Associated Press: Deep cuts erode the foundations of US public health system, end progress, threaten worse to come Americans are losing a vast array of people and programs dedicated to keeping them healthy. Gone are specialists who were confronting a measles outbreak in Ohio, workers who drove a van to schools in North Carolina to offer vaccinations and a program that provided free tests to sick people in Tennessee. State and local health departments responsible for invisible but critical work such as inspecting restaurants, monitoring wastewater for new and harmful germs, responding to outbreaks before they get too big — and a host of other tasks to protect both individuals and communities — are being hollowed out.

NBC: A new Covid variant could drive up summer cases: Here’s what you should know A new Covid variant that’s gaining momentum globally has landed in the U.S. The World Health Organization announced last week that it was monitoring the variant, NB.1.8.1, following a rise in cases in several parts of the world, including Europe, Southeast Asia and North and South America. The variant appears to be more transmissible than the dominant strain worldwide, LP.8.1, meaning it has the potential to drive up cases this summer.

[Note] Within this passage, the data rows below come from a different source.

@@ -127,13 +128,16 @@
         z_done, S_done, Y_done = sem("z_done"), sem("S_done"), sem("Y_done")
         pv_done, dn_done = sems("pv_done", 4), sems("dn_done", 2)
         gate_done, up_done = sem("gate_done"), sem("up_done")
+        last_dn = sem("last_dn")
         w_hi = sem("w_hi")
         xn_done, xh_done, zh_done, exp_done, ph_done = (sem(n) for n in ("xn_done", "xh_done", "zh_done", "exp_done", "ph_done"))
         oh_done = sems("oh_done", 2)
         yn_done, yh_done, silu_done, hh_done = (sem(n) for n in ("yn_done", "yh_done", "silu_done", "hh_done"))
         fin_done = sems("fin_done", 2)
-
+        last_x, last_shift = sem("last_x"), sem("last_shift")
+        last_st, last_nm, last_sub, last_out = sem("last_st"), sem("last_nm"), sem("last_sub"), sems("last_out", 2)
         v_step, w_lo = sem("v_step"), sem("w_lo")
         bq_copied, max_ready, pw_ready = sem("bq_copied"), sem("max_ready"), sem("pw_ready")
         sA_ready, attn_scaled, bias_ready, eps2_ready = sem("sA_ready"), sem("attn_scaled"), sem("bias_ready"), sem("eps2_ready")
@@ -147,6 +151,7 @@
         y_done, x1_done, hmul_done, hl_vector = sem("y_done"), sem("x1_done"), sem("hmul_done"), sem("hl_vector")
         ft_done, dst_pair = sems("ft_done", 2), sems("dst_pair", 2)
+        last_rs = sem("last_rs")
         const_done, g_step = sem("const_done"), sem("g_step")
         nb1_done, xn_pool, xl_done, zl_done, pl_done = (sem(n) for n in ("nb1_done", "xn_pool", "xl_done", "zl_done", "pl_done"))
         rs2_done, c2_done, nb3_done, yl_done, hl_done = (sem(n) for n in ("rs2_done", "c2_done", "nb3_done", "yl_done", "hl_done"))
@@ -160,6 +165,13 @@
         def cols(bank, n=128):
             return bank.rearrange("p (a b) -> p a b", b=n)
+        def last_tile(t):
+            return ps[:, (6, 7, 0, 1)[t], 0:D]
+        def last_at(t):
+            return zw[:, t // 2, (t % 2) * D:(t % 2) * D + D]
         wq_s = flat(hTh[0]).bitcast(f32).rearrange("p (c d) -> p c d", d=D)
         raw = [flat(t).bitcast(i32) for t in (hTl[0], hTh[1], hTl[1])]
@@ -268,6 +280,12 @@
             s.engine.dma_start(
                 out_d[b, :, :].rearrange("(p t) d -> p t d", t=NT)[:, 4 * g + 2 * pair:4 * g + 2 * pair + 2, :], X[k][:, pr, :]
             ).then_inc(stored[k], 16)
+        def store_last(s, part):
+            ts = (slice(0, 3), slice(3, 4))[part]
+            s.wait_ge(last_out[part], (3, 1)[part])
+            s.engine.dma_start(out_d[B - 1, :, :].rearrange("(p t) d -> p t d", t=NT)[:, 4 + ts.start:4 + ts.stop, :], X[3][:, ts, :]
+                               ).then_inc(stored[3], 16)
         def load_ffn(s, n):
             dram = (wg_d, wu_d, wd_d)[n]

The Hill: US, Argentina launching new ‘alternative’ to WHO The top health authorities of the U.S. and Argentina are launching what they call an “alternative international health system” separate from the World Health Organization (WHO). On the first day of his second term, President Trump signed an executive order starting the yearlong process of withdrawing the U.S. from the WHO. In February, Argentinian President Javier Milei followed suit. In a joint statement Tuesday, Health and Human Services Secretary Robert F. Kennedy Jr. and Argentine Minister of Health Mario Lugones remarked on the decision to withdraw from the global health authority. “The WHO’s handling of the COVID-19 pandemic revealed serious structural and operational shortcomings that undermined global trust and highlighted the urgent need for independent, science-based leadership in global health,” their statement read.